Она с презрением оттолкнула его, а он уже жалел, что не поймал её на слове, хотя бы для того, чтобы доказать, что она лжёт с целью его унизить. Но с того дня он избегал её.
У Бруно появилось странное ощущение своей власти над людьми: он воображал, что все обитатели этого неприятного дома пляшут, как марионетки, когда он дёргает их за верёвочку. И оттого что ему казалось, будто он распоряжается их жизнью, они уже были ему менее противны. Джанантонио всё приходил к нему сплетничать. Теперь это забавляло Бруно, хотя он знал, что мальчишка одновременно ябедничает на него Мочениго. Мочениго он говорил колкости, а потом, спохватываясь, льстил ему, думая: «Мне скоро придётся ехать опять во Франкфурт ради печатания моих книг. Вот тогда это и кончится. И если мои «Семь искусств» значительно подвинутся вперёд, можно будет сразу же нажать все пружины в Риме». После беседы с доминиканцами он был уверен, что они будут на его стороне, что они готовы простить ему всё и пустить в ход своё влияние, чтобы ему помочь. В конце концов человека, который успел стать знаменитым, вряд ли будут судить за грешки молодости так строго, как какое-нибудь ничтожество без имени.

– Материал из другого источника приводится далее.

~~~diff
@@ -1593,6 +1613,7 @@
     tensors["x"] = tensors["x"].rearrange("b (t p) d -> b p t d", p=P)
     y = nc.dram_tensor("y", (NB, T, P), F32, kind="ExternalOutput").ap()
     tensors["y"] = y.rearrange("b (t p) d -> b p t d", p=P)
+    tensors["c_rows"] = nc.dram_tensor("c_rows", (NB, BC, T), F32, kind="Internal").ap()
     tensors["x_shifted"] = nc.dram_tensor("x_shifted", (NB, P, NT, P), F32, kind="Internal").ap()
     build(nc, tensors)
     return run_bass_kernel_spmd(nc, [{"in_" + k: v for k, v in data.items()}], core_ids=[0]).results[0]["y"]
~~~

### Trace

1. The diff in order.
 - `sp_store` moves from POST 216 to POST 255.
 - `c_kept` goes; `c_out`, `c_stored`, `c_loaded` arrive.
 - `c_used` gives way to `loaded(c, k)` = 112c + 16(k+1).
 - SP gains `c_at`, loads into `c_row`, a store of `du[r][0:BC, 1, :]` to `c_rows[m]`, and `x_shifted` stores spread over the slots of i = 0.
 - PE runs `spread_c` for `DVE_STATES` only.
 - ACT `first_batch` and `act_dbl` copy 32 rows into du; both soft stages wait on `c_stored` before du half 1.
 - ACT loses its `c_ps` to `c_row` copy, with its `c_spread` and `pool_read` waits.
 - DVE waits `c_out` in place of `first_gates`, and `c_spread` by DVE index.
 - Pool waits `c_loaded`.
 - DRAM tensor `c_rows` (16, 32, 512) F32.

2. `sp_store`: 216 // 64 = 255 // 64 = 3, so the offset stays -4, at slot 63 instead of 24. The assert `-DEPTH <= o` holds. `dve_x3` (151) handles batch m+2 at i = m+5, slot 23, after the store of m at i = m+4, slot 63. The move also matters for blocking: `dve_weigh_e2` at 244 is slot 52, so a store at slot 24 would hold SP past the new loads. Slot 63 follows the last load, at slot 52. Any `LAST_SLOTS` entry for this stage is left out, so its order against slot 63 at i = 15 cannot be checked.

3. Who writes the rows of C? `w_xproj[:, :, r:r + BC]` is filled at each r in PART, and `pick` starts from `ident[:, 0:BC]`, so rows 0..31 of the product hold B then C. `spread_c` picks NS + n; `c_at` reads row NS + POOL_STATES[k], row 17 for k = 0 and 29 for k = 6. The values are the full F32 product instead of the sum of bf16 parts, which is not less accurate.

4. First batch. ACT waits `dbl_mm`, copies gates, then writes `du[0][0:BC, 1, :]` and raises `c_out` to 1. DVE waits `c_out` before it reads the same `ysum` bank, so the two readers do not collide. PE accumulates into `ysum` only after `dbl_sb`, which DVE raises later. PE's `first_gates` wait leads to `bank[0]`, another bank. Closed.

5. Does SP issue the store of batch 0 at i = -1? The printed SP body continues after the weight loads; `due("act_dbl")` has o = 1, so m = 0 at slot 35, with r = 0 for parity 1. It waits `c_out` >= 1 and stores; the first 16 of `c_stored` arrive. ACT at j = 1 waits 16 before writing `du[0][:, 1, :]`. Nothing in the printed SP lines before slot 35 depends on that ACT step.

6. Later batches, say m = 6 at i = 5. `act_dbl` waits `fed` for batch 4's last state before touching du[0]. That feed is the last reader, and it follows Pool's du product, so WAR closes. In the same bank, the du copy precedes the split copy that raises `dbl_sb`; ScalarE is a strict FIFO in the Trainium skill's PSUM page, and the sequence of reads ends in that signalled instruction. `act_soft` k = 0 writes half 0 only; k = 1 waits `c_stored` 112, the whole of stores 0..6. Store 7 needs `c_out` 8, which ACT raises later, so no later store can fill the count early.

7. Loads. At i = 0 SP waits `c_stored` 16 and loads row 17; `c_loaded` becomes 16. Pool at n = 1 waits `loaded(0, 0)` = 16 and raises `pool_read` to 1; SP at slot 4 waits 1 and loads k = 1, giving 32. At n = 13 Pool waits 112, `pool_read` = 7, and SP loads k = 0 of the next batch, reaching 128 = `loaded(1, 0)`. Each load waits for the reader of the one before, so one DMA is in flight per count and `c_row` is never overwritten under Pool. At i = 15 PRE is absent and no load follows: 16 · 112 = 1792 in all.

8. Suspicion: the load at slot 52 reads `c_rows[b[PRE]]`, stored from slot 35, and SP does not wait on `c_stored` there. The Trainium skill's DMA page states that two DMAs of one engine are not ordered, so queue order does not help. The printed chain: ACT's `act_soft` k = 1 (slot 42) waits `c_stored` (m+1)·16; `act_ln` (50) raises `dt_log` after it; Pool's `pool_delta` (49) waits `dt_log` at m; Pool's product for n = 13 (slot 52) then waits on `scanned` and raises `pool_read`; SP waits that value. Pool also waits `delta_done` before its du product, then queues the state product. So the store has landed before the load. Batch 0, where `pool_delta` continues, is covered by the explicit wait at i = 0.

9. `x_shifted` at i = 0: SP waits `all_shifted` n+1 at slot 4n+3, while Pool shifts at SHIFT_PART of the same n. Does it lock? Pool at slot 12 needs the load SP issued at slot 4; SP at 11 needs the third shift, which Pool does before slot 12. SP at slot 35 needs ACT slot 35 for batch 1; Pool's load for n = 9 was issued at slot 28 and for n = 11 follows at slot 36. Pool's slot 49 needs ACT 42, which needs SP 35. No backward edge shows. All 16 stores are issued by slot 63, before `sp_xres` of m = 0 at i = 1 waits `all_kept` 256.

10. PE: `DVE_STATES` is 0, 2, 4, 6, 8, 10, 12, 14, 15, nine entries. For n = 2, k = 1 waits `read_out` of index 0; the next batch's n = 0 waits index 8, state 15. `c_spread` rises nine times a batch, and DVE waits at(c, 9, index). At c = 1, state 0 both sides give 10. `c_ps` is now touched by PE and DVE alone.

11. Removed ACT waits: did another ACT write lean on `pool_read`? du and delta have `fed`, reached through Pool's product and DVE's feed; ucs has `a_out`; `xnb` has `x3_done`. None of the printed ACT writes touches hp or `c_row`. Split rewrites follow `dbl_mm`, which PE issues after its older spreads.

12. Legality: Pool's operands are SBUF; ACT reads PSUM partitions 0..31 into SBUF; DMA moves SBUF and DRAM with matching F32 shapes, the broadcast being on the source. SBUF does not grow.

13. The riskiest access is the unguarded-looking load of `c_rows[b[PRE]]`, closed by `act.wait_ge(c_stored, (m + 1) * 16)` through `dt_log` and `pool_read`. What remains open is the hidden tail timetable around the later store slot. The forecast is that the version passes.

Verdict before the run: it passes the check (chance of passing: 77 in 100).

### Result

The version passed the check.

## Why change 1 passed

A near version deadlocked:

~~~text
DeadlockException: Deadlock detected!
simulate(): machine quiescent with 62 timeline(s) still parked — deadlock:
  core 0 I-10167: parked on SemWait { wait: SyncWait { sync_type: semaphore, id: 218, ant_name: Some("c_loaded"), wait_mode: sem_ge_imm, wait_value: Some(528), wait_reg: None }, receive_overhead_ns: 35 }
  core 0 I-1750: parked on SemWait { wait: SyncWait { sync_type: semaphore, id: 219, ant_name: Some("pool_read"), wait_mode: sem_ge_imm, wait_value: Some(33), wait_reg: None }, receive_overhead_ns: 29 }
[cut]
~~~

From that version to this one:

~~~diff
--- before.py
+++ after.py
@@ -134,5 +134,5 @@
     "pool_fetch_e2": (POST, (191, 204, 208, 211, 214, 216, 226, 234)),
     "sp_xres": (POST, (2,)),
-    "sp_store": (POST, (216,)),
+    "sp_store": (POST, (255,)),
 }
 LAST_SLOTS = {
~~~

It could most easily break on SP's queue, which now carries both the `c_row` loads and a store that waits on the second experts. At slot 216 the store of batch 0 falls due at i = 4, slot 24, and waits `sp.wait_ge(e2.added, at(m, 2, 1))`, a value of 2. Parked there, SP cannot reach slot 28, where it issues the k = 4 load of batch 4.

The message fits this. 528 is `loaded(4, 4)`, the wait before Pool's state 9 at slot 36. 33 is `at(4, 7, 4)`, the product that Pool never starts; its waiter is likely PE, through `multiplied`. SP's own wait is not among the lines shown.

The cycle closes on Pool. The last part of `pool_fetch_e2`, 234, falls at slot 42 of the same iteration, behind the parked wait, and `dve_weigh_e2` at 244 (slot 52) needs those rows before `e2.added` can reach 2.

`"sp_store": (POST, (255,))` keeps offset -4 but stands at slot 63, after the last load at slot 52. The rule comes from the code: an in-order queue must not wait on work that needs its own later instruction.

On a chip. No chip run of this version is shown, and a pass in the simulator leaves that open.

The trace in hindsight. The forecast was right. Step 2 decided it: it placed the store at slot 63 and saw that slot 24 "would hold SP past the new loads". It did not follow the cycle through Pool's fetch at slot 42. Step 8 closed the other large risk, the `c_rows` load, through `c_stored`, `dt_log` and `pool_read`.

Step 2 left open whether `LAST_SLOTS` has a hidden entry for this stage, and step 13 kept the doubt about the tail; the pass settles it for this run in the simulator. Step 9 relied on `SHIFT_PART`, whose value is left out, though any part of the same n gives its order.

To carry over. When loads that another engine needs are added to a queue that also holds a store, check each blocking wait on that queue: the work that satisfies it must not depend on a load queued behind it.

Может быть, его удерживал не Мочениго, а Венеция. Её обессиливающие испарения в зной и холод, её вековая грязь. Этот город, что торжественно венчался с морем, был, в сущности, блудницей в сильно затасканных шелках. Жемчужно-серые вечерние туманы, розовая пудра зари приносили с собой что-то необычное, наполняли его дни и ночи томлением, ожиданием женщины, к которой можно припасть сонными губами, как к чаше, полной вина, и, уходя, оставляли желание сочинять шутливые стихи, сонеты, полные беспредметной тоски, canti carnascialeschi[187]. В часы таких настроений Бруно благодушно относился к Мочениго, поддразнивал Бартоло, предлагал ему поискать в погребе самого лучшего вина, хвастал своей жизнью, полной приключений, и тем, что ни один человек на свете не заставит его, Бруно, отказаться от своих убеждений.